»»
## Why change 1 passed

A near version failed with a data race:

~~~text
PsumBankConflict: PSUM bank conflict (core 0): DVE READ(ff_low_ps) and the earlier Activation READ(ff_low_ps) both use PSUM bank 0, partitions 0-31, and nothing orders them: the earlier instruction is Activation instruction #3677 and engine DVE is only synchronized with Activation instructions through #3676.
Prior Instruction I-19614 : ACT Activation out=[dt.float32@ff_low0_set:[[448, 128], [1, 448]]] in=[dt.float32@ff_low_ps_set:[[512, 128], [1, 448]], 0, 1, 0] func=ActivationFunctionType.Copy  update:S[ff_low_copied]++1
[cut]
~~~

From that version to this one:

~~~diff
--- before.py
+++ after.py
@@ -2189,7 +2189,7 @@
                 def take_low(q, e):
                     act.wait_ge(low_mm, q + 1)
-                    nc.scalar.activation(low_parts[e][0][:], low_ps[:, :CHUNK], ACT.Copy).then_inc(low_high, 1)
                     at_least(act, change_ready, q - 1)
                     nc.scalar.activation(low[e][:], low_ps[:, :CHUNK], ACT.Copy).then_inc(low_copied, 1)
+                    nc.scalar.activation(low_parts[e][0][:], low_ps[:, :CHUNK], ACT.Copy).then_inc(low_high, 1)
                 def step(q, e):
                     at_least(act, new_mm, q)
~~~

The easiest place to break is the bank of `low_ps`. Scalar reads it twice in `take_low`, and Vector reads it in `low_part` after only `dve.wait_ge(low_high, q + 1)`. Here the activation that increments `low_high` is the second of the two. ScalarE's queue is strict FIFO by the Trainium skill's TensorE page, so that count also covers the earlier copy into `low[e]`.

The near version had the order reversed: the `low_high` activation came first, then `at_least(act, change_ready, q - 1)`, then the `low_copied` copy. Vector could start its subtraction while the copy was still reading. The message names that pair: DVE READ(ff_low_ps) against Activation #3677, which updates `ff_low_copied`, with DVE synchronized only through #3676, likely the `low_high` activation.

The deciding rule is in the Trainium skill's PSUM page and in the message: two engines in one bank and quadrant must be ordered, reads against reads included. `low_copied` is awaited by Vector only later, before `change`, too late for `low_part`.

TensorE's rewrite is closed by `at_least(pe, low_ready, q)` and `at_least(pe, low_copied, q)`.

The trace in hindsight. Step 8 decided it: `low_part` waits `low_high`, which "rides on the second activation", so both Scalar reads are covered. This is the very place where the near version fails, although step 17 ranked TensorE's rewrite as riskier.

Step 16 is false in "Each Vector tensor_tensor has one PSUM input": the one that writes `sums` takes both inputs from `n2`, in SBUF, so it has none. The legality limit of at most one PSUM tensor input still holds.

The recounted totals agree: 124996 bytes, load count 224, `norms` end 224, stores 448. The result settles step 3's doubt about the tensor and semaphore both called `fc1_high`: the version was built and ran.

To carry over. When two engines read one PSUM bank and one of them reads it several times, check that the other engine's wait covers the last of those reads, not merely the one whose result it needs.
««
»»
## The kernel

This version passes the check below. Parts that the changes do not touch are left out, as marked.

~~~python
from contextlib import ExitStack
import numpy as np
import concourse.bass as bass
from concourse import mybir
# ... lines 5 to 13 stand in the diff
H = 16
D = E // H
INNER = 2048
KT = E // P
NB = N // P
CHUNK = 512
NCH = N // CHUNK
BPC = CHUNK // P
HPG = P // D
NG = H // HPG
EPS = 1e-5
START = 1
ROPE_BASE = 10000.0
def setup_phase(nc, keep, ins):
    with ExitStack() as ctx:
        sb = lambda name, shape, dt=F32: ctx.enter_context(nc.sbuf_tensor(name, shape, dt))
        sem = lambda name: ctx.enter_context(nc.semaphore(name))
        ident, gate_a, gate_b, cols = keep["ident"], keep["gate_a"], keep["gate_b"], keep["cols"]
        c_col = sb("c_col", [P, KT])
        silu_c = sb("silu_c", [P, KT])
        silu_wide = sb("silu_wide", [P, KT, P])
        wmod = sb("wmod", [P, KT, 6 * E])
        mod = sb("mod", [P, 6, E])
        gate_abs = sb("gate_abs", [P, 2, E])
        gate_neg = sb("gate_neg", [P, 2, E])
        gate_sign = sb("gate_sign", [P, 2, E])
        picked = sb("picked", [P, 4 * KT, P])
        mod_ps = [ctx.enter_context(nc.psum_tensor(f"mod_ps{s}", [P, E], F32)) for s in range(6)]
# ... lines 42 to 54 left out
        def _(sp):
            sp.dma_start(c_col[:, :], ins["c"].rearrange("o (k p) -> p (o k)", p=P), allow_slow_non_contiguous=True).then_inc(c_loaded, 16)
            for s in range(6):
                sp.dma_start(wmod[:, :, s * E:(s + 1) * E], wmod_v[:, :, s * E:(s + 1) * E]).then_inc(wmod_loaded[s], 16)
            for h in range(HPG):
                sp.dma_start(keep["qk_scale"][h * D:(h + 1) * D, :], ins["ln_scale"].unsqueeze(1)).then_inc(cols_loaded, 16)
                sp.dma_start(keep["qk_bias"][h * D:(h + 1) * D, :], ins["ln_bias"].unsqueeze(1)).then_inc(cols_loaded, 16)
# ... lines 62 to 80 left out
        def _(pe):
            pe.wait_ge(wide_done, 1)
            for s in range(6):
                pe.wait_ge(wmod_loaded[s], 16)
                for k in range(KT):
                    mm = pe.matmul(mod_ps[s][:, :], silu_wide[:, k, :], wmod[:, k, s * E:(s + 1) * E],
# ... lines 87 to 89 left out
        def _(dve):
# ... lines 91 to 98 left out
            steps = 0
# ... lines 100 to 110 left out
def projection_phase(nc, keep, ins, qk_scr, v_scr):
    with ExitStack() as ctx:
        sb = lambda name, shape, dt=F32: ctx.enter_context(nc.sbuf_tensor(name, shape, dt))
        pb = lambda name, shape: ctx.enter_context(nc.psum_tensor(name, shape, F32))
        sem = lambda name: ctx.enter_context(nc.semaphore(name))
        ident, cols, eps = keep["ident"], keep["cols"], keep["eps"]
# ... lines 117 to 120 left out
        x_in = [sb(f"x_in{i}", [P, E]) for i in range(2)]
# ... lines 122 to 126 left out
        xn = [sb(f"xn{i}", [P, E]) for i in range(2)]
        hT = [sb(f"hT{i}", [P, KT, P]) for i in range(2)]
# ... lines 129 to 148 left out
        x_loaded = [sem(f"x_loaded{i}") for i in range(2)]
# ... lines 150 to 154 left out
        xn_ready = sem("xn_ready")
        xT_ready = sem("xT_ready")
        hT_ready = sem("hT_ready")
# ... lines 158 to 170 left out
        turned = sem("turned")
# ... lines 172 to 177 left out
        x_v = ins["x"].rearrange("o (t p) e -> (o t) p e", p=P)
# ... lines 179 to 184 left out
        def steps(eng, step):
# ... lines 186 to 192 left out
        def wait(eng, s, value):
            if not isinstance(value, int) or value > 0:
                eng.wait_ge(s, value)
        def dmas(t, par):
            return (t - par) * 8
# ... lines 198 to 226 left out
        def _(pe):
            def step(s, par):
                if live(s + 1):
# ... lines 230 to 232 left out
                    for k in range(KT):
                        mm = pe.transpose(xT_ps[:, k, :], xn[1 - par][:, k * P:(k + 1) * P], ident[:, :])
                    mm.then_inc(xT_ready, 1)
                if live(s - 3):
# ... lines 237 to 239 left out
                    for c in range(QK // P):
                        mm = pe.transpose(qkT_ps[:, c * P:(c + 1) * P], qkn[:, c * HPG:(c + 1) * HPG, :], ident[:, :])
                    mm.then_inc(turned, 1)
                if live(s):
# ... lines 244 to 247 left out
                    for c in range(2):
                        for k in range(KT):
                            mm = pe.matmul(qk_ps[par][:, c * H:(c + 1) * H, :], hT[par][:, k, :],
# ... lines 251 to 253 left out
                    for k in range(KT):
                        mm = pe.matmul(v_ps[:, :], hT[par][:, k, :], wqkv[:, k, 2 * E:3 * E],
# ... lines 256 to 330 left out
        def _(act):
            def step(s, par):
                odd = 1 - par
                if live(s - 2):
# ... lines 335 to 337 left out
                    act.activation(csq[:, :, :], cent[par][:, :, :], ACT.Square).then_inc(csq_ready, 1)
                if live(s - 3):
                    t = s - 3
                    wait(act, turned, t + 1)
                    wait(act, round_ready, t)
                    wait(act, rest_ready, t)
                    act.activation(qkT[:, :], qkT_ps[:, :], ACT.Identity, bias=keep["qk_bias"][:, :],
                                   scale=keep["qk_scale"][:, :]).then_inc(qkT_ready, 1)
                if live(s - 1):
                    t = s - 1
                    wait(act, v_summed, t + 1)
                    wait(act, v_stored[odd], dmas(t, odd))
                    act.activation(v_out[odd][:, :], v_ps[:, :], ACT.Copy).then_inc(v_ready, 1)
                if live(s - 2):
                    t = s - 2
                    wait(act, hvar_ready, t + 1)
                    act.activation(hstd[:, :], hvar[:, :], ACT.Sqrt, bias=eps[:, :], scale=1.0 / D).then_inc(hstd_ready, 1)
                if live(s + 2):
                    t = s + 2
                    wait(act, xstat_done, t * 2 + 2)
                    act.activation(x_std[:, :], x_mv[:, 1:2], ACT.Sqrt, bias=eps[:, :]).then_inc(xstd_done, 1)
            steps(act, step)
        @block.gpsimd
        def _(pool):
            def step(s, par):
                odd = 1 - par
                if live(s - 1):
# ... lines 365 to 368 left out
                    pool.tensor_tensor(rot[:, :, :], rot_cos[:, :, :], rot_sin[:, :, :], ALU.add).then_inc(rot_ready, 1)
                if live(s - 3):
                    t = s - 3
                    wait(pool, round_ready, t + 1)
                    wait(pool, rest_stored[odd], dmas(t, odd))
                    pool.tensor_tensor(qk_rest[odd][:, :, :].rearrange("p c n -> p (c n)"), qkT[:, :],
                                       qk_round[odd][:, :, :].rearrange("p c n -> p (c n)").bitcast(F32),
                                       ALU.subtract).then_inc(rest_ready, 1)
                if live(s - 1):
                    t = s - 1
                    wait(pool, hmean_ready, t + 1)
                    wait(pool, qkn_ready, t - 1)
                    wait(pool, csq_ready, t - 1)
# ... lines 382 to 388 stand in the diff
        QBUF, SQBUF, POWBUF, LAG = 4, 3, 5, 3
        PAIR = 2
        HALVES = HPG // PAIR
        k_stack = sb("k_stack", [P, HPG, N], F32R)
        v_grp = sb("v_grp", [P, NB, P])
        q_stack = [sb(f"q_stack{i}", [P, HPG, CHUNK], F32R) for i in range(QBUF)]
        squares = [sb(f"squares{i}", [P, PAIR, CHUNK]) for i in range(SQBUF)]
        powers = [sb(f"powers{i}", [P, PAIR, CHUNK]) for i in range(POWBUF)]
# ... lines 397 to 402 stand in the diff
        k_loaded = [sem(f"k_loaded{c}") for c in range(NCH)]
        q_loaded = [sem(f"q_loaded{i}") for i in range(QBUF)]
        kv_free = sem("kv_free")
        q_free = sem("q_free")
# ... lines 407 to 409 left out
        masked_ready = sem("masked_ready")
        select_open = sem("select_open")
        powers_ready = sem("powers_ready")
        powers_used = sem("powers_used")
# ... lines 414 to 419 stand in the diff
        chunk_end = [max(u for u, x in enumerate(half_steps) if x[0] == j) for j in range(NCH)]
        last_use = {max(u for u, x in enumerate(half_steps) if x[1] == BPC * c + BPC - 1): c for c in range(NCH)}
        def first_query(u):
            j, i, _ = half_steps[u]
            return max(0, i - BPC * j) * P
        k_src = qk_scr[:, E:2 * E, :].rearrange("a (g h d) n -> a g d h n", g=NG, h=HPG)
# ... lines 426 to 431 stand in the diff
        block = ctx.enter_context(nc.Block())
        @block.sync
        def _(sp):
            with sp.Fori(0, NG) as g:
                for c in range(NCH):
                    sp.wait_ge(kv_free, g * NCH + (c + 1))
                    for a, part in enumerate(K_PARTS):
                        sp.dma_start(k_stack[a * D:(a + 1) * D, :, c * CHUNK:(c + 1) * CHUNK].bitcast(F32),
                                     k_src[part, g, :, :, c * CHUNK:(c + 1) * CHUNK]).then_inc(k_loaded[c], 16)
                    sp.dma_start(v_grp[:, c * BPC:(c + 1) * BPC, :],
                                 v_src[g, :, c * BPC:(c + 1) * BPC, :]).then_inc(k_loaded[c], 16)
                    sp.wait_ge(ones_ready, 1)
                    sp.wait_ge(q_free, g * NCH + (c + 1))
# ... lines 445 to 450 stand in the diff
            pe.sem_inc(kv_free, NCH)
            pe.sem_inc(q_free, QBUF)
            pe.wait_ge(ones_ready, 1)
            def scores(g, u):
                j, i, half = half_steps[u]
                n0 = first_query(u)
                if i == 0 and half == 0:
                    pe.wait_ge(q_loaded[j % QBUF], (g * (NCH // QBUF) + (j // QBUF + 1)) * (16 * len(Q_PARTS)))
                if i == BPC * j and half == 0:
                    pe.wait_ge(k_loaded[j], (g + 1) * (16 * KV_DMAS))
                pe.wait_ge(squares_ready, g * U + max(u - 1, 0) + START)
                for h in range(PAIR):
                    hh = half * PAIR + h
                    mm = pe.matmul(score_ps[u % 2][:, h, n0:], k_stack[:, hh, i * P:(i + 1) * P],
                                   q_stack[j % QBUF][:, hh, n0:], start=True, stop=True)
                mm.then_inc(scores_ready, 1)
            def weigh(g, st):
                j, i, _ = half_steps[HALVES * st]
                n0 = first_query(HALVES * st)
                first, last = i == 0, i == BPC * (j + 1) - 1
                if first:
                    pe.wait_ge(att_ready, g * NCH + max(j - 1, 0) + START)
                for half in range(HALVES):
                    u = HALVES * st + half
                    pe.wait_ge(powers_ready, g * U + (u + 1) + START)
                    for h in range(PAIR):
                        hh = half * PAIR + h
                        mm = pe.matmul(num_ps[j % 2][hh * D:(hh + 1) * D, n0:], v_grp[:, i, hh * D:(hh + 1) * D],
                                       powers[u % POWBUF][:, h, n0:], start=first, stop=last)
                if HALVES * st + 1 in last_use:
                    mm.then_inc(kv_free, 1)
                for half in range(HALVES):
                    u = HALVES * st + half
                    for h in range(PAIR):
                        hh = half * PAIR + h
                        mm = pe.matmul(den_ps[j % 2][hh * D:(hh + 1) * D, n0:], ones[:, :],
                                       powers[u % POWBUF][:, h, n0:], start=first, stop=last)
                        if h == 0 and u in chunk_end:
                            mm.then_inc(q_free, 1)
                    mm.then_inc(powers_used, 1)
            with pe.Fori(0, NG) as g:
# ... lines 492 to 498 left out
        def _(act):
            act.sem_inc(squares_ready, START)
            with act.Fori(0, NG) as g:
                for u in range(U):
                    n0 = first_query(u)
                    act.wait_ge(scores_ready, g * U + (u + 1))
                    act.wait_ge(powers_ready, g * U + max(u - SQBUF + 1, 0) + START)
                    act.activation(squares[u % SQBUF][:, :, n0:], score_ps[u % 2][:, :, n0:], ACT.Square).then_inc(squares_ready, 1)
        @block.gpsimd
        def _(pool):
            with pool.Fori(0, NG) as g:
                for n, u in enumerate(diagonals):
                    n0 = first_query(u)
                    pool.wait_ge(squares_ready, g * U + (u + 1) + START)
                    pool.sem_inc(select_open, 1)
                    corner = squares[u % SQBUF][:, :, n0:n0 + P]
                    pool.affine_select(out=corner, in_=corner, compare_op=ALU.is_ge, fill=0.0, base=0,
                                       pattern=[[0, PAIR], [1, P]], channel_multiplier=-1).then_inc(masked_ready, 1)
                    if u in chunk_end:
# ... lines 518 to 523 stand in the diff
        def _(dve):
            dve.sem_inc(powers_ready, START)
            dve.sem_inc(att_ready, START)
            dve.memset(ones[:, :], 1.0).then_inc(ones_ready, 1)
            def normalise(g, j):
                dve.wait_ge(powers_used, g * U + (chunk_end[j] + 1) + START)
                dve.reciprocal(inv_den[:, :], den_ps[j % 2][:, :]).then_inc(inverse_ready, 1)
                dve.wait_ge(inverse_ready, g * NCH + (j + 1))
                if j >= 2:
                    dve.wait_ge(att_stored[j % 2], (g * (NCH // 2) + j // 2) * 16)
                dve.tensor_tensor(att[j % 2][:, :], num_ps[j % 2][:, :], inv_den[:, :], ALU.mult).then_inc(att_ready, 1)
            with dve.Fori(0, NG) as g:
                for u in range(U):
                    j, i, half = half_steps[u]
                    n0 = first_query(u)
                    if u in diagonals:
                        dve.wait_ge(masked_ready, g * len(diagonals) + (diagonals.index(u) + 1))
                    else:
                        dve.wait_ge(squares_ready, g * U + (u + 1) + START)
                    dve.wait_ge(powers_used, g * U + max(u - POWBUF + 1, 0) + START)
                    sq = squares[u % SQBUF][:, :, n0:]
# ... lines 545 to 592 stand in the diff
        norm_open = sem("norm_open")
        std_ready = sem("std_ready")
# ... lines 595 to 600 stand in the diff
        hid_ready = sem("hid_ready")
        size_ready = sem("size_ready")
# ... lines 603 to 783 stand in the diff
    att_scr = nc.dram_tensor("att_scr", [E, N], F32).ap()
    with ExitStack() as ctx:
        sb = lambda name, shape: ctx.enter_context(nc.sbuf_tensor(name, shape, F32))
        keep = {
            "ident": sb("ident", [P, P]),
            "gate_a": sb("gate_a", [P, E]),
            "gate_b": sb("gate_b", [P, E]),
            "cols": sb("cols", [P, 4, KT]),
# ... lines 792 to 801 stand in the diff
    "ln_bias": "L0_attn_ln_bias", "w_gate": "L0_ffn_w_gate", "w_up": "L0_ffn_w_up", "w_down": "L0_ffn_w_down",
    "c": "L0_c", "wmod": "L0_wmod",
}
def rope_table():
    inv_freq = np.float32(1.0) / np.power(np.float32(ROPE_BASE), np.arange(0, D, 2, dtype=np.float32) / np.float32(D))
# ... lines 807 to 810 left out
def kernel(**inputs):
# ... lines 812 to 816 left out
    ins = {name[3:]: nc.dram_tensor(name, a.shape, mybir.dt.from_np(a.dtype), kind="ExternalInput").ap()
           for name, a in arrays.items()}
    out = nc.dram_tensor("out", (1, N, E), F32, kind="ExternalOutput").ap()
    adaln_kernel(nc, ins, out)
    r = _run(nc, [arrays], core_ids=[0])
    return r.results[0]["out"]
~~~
««
Task objective:
Your answer should be the lines above, from the line containing "# ... lines 365 to 368 left out" up to and including the line containing "# ... lines 382 to 388 stand in the diff", reproduced exactly and with nothing else.

Completed exercise:
# ... lines 365 to 368 left out
                    pool.tensor_tensor(rot[:, :, :], rot_cos[:, :, :], rot_sin[:, :, :], ALU.add).then_inc(rot_ready, 1)
                if live(s - 3):
                    t = s - 3
                    wait(pool, round_ready, t + 1)
                    wait(pool, rest_stored[odd], dmas(t, odd))
                    pool.tensor_tensor(qk_rest[odd][:, :, :].rearrange("p c n -> p (c n)"), qkT[:, :],
                                       qk_round[odd][:, :, :].rearrange("p c n -> p (c n)").bitcast(F32),
                                       ALU.subtract).then_inc(rest_ready, 1)
                if live(s - 1):
                    t = s - 1
                    wait(pool, hmean_ready, t + 1)
                    wait(pool, qkn_ready, t - 1)
                    wait(pool, csq_ready, t - 1)
# ... lines 382 to 388 stand in the diff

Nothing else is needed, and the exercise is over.